The trend toward cross-platform tools and frameworks is not going to decrease. Will Apple adapt or resist? (I think we all know the answer.)

And, btw, so much pearl-clutching about a password manager because it scrolls a little slower?

fwiw, various implementations of keepass (db hosted on Google Drive) work really well for me across my Macs and Android devices.

@Bryan But it's precisely that it's how it works, not how it looks which gives people concern about electron. Ironically (again) the special-casing in Windows screen readers possibly means that the experience with VoiceOver will be inferior regardless of the fact that web technologies have historically required a great deal of attention to make accessible to the same extent (because historically interfaces to web browser engines have been highly document-centric). I would try it, to make sure, only both the app and the Safari extension want 10.15 or higher at minimum and I'm still on Mojave. Oh, well. That it is the future seems to be beyond doubt at this stage. Jordan Rose (quoted above) captures it well. The Windows version 7 is usable, but the browser extension is distinctly unpleasant (the "Classic" approach is no more). It is up in the air, but I'm not optimistic.
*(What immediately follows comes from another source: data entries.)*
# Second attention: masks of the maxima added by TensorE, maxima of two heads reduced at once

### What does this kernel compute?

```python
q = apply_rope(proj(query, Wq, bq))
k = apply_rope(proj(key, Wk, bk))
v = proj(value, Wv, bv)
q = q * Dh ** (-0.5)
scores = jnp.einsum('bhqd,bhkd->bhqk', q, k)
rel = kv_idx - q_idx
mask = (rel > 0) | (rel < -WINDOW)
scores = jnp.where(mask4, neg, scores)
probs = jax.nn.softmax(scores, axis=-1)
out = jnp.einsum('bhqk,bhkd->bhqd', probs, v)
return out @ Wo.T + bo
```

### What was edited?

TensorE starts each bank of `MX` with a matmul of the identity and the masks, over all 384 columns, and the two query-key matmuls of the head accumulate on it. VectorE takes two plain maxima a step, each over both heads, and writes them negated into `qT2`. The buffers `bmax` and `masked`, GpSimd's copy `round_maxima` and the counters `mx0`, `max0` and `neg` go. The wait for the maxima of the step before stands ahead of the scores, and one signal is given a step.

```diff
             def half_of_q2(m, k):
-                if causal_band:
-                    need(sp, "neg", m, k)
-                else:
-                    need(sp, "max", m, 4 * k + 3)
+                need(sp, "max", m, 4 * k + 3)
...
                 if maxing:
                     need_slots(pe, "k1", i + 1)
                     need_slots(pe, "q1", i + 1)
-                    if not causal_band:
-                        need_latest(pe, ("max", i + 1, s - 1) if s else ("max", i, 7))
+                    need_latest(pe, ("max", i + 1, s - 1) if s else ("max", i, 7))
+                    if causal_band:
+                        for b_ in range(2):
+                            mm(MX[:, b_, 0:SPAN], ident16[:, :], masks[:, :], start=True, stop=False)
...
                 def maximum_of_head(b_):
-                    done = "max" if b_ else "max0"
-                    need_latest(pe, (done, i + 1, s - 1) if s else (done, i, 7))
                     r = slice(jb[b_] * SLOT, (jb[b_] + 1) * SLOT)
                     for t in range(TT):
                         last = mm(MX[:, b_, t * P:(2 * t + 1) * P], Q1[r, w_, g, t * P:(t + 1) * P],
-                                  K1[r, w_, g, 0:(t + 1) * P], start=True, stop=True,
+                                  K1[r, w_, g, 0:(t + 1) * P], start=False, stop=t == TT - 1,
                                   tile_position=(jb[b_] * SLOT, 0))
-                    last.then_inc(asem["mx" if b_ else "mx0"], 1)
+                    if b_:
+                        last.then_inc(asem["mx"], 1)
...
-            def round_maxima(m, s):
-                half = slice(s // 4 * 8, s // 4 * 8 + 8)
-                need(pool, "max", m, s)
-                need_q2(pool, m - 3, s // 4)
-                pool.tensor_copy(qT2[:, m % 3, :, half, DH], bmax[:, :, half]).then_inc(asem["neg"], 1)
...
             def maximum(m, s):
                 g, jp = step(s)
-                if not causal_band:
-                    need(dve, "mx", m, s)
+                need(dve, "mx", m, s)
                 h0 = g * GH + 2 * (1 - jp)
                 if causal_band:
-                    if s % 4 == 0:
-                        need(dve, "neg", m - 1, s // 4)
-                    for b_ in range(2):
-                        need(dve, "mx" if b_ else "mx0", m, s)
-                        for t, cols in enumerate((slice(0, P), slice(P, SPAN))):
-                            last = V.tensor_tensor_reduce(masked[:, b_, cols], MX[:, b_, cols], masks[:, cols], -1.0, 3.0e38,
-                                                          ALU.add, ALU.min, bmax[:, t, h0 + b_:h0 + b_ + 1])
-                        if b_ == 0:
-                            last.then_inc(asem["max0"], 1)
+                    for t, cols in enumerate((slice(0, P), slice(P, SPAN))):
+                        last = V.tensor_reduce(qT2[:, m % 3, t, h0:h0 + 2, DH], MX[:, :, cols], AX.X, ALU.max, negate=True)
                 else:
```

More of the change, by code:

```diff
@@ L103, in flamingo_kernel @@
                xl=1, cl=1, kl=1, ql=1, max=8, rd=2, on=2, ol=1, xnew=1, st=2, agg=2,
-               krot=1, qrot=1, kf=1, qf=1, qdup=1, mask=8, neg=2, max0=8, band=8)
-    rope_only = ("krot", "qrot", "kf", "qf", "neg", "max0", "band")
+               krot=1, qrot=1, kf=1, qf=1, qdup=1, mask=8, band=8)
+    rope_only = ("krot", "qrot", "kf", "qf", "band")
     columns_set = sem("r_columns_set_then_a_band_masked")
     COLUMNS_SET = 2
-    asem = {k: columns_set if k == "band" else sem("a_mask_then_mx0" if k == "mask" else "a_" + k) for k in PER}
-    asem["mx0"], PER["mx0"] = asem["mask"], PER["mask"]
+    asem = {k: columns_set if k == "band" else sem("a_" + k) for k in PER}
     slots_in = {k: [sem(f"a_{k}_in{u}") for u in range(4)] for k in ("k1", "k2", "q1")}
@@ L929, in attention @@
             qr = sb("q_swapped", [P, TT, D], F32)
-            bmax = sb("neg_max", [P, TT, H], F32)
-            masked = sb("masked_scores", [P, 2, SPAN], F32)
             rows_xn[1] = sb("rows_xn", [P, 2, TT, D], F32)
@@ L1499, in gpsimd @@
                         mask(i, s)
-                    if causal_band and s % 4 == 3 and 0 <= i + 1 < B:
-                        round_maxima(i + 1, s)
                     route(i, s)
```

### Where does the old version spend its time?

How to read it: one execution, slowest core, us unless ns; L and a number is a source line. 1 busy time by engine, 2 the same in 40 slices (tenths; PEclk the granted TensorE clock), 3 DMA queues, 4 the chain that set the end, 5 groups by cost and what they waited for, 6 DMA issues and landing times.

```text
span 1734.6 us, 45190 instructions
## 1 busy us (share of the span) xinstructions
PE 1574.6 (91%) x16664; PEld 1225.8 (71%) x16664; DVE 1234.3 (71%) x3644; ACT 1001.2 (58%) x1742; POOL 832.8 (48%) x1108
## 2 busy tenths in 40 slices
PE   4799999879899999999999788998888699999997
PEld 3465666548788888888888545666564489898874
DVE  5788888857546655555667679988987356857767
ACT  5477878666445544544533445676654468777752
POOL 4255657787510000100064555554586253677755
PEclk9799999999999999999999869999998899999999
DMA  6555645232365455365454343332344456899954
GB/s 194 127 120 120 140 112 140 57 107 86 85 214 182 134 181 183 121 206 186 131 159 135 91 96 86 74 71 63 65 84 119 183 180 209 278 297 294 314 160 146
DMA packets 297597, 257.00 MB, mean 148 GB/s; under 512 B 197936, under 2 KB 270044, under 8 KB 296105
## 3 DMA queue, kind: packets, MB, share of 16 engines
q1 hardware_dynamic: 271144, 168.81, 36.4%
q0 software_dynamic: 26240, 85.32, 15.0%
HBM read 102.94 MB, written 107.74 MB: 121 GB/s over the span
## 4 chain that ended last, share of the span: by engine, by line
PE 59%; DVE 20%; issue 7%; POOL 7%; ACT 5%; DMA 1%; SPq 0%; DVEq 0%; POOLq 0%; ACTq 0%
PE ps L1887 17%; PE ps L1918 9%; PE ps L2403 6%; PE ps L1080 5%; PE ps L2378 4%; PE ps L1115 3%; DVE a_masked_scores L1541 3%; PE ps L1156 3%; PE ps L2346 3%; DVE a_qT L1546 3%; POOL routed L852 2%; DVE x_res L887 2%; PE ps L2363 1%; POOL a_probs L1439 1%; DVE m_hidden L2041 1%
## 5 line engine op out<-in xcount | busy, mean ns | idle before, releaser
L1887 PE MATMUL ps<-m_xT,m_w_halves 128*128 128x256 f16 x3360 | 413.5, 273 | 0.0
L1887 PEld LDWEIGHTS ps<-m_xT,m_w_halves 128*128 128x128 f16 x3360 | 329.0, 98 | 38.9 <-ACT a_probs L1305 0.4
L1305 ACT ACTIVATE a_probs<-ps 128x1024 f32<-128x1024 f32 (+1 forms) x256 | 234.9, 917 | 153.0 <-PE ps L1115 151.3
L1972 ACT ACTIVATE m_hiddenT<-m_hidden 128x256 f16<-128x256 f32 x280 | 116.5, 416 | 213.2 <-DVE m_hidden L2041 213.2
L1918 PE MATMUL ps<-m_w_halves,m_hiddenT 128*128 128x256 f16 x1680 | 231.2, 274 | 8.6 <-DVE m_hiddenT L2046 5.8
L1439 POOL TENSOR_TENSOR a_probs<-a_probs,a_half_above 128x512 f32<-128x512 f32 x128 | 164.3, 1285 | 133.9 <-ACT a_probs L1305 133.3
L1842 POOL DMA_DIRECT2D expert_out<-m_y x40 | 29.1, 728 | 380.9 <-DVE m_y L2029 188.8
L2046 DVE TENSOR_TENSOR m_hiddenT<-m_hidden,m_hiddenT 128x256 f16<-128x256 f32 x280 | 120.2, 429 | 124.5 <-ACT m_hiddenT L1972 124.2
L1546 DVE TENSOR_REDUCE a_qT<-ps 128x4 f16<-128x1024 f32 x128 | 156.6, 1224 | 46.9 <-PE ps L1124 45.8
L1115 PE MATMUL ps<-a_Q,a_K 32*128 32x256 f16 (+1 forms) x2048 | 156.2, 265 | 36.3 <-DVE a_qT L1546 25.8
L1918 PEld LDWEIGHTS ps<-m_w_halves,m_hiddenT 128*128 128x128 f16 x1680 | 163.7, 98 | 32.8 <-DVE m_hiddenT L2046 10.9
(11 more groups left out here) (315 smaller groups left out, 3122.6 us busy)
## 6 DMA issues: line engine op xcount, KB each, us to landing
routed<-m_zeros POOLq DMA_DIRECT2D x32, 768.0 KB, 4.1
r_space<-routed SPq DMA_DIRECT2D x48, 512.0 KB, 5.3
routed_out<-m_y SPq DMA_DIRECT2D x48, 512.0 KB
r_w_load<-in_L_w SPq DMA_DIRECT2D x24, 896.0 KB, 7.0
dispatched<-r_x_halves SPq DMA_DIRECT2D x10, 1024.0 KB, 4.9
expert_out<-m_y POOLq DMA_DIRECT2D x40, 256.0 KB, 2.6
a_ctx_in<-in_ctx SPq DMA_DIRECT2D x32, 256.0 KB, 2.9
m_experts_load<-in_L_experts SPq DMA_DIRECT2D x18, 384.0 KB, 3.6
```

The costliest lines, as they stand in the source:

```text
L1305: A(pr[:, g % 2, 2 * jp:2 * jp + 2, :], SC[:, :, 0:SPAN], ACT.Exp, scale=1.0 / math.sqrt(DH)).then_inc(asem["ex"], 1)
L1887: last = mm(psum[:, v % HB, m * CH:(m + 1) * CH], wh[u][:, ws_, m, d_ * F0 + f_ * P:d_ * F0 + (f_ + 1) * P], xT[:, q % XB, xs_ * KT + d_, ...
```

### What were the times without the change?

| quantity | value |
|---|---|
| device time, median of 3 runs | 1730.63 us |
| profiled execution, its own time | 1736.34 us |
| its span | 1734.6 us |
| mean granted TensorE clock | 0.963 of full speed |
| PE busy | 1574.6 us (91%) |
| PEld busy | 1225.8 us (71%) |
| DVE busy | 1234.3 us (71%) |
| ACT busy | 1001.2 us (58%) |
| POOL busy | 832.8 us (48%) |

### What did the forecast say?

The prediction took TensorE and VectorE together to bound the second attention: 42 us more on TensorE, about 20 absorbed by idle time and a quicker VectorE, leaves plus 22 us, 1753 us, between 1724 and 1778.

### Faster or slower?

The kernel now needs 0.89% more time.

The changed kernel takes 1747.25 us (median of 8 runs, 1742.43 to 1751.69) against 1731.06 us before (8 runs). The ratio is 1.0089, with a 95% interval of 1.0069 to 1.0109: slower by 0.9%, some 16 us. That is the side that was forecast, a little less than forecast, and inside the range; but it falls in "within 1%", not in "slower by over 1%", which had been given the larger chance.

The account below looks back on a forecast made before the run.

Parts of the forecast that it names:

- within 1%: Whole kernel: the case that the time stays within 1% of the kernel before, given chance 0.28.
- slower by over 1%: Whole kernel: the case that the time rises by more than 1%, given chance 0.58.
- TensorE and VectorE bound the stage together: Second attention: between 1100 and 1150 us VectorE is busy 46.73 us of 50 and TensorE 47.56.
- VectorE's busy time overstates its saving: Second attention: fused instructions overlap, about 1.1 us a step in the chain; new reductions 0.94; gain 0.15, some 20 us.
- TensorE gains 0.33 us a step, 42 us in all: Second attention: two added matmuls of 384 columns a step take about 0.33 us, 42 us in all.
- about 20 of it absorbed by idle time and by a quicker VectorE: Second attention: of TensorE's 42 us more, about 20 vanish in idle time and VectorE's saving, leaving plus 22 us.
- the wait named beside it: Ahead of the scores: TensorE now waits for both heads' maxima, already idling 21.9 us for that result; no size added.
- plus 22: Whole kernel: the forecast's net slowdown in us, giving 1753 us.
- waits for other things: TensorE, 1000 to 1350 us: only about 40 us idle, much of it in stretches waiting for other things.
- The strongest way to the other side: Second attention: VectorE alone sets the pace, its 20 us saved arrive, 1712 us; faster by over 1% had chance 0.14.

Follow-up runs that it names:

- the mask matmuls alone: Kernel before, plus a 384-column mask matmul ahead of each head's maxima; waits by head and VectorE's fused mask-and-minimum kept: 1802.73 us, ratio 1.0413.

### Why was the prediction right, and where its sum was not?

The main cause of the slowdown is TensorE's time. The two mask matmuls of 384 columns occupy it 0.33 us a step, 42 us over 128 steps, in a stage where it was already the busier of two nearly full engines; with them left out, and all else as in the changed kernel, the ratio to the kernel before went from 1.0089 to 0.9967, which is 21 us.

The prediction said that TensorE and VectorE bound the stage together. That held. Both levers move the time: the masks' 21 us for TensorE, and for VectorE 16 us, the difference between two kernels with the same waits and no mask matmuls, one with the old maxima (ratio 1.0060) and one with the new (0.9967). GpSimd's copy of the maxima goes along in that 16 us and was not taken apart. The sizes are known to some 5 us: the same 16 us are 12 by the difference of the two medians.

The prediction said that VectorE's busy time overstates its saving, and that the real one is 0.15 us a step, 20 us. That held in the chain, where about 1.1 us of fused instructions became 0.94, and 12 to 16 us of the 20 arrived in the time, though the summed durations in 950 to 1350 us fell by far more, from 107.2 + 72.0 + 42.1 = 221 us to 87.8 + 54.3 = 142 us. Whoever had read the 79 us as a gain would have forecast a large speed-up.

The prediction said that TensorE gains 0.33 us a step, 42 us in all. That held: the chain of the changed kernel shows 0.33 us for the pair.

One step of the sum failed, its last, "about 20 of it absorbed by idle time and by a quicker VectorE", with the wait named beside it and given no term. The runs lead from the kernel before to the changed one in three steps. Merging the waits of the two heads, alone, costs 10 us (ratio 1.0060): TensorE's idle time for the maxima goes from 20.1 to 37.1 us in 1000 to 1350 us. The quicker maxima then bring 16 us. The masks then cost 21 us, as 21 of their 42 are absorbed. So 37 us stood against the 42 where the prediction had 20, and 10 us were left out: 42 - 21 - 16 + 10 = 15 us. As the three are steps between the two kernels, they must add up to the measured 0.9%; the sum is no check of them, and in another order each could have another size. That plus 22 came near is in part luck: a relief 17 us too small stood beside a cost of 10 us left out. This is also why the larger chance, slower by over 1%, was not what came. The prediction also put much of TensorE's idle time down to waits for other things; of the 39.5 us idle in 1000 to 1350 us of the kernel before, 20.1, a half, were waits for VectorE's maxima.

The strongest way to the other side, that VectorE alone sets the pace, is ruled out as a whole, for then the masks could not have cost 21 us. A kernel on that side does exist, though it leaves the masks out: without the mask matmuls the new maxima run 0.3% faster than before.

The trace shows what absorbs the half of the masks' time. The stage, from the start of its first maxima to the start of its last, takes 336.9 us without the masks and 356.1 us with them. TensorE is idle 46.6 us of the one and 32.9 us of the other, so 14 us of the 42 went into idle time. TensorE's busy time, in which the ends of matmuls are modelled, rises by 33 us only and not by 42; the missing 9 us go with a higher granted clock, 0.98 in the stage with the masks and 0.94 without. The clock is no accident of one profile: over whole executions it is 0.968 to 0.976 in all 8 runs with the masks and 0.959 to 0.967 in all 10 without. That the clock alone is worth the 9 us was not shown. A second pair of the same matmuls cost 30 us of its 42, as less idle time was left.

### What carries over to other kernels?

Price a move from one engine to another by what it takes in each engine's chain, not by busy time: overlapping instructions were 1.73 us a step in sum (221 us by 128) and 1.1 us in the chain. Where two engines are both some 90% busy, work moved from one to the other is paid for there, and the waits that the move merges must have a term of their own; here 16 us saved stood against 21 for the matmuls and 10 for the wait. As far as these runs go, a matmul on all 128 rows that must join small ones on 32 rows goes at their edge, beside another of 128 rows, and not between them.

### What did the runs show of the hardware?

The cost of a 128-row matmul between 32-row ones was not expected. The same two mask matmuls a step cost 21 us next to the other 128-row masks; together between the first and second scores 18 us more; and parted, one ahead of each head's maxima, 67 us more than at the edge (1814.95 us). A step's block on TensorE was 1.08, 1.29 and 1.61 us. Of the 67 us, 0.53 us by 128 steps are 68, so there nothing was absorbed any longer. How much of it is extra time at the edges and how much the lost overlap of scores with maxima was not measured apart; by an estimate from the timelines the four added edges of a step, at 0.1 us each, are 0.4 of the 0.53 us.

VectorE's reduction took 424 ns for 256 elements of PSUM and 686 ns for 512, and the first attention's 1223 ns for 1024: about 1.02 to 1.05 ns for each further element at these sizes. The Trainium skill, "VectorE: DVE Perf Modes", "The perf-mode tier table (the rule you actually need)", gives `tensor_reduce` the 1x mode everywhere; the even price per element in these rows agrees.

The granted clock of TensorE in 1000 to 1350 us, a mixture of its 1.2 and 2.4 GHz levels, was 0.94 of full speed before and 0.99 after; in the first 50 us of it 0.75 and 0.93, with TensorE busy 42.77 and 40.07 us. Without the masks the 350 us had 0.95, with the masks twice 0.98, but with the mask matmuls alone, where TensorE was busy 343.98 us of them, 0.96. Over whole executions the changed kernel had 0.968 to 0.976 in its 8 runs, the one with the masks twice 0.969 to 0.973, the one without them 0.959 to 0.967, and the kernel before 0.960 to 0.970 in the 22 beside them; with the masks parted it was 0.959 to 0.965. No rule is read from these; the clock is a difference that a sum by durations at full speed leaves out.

I am looking at the KeePass ecosystem. MacPass seems very promising, as does KeePassium.

Maybe AgileBits should wait with version 8, an Electron/web application. Just keep version 7 a little longer. It is by far the best password manager for macOS.

And for the people suggesting using Bitwarden or KeePass: Bitwarden is an Electron application too and KeePass uses the generic Qt framework.

@Orie MacPass is native Cocoa; I too cannot use QT apps.

If it really only works via subscription, I will no longer use the program and look around at competitors.